It's autumm allright. Pumpkins have began to show up and you dye your porrus with that unmistakable colour of purple leaves, an old custom of your house. At the fish biz, Antonia, from Bermeo, points at the very last tunas of the season, already to small to be anything serious, and offers them to you "para embotar", that is, "for preserve". Antonia speaks euskocastilian and both euskalduns and spanish speaking have to make efforts to understand what she says. But the tunas are the final sign. When they get smaller that means the season is about to end. Perhaps you would like to go to Bermeo and get some from his husband at the lonja?-suggests Antonia. He'd love to see you...and you could embotar some for the winter.

Yeap, we know each other since i was a kid. And i could make some preserve for the family. Everybody loves bonito.

So you grab a superb mackerel, for this is the time of the year to tackle this beauty of the sea and ponder carefully whether to hit Bermeo following Antonia's advice-or not.

Cooking the mackerel gives you a truce. All you have to do is put the animal in the oven, set everything at 380 and wait 45 minutes. After that, you open the blue streak into two halves, pour some warm extravirgin olive oil on top plus the couple of garlic heads you fried into it and then some lemon juice or balsamic vinegar finishes the deed.

You'll go. You'll go to Bermeo, the village where you spent more than one summer, where you knew and still know Antonia's family. It's final now. You'll hit the road.

You will not drive through Derio and Munguia but rather will cross Amorebieta and Gernika.
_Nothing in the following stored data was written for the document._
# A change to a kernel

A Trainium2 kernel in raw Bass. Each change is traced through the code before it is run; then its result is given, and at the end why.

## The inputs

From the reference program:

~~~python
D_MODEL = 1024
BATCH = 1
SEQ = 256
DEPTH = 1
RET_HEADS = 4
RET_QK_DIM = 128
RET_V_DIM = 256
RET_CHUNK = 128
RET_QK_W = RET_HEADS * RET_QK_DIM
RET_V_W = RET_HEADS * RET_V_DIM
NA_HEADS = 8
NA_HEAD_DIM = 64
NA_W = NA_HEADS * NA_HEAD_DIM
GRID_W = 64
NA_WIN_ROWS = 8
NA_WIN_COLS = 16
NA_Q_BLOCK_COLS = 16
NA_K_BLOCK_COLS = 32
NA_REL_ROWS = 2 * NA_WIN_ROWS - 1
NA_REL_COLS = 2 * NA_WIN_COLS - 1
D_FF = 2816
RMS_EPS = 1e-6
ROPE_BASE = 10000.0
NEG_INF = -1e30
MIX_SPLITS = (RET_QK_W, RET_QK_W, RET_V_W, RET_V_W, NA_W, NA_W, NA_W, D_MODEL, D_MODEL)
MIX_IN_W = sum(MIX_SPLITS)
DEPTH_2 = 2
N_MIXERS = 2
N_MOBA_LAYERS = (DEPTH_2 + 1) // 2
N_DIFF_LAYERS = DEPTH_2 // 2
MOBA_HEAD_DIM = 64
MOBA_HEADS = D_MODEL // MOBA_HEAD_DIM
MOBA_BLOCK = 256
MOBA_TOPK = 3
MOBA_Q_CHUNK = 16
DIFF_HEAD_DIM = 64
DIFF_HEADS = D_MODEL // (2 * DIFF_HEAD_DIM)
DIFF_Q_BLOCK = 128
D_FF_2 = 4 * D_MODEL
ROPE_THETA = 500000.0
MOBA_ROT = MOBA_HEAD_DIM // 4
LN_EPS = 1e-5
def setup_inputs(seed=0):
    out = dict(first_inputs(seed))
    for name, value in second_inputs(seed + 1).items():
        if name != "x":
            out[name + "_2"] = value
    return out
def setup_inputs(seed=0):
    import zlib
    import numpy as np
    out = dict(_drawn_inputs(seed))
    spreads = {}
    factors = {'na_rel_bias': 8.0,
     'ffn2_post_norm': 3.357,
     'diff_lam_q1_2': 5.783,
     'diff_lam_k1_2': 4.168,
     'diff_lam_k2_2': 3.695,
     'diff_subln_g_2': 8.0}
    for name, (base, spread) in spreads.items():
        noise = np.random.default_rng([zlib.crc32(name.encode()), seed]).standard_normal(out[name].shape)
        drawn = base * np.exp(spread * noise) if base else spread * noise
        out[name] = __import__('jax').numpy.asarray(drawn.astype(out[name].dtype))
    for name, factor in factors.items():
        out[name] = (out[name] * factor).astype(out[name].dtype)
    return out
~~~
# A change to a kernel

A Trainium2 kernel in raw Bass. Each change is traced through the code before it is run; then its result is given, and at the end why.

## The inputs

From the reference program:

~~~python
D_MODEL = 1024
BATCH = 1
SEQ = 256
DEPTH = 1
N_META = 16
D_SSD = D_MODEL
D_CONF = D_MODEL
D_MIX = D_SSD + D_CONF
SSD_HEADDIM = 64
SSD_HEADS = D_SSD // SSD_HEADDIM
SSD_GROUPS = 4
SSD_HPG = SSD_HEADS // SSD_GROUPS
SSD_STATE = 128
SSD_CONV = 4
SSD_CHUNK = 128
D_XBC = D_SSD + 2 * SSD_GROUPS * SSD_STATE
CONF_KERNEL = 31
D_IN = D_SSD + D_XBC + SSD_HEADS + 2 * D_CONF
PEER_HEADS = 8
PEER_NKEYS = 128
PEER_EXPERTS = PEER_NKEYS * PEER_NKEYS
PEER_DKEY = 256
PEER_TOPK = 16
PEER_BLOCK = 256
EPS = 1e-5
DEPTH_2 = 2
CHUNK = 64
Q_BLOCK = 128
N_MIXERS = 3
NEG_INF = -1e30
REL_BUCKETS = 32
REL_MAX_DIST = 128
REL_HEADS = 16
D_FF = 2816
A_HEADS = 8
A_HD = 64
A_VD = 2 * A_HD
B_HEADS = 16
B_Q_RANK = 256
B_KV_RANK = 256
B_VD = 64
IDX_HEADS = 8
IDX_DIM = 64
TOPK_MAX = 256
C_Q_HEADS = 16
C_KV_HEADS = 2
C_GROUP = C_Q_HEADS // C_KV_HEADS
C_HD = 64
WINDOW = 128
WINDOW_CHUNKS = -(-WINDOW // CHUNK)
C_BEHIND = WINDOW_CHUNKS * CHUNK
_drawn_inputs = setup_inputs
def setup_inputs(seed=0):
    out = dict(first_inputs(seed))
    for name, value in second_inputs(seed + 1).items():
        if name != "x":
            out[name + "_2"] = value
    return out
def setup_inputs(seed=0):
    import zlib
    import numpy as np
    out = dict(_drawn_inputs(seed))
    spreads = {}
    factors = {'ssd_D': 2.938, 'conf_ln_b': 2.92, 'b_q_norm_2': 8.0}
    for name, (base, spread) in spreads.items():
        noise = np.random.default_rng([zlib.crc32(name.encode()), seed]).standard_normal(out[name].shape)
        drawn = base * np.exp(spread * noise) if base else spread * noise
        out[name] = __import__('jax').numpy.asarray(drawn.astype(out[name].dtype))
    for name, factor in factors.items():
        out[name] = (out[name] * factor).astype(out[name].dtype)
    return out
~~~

Your family lived there many years ago, the nuns embroidered some of your best table cloth, not only those of your parents but your own too. Superb works of art, cherrys and fruits on a creamy, fil d'Ecosse cloth. The nicest thing you ever saw, irreplaceable pieces of time past.

But as you leave Gernika and begin to climb the hill, fear chokes your throat. For beyond land and landscape, hidden in the curves of the winding road, stalk the most cruel and unexpected of the weapons: Memories. Memories never present but never forgotten, pieces of life and death, as heavy as stone and lead, as the untold stories of years past. All you left behind when you thought you left for good.

Here it is Chacharramendi, the tiny island in the middle of the mouth river, the place where you caught kiskillas and mussels. And...

in this moment the first flashback wounds you like a well sharpened knife would do. In the beach below, a little kid dashes to the water, the distant sea. Behind him his mother runs screaming warnings, lest him jump to the waves and disappear in the tide. But the kid knows better, there is no tide worth that name, this is why he was able to ford the shallow stream of fresh water and reach for the sea.

Then you turn your attention to the front and move the wheel a bit. A lorry was coming, better not to gamble.

Uphill again you decide to make a stop in your favorite sea spotting place, the one you discovered many years ago by sheer luck. It's not simple if you do not know your way, but you know it already. Oh yes, you know it very well. Looks like the entrance to a private house or something similar, a tiny, narrow path that begins almost as an entrance to a secret oriental garden. You have to be careful when turning to the left for you are almost at the top of the hill and somebody might come from the other side. But nobody's coming and as you turn the wheel 90 degrees you feel sorry for these poor fellas down there watching the sea from the official balconies. Not a bad view, no sir, but it does not compare. You have your own.

Finally you are where you wanted to be. Used to be a baserri here. Then it fell into little bits and that's all. A patch of grass. Now you reach for the final fifty yards and it is there, the little cemetery, Mundaka's probably. Not an imposing one. It is not like Sete, where Valery wrote that monument to life and death that is "Le cimetiere marin". Nothing of that slanted perspective and that clear, almost sharp light of the French midi. No big spaces either. But it's the place that better conveys for you the spirit of that primeval beast, that whirlwind of battles and fights, the sea. This is not "ce ciel tranquille ou picorent des colombes". This makes you think of humble people, and hard wills. Of anonymous fishermen and lifes consumed in the impossible toil of taming currents and winds.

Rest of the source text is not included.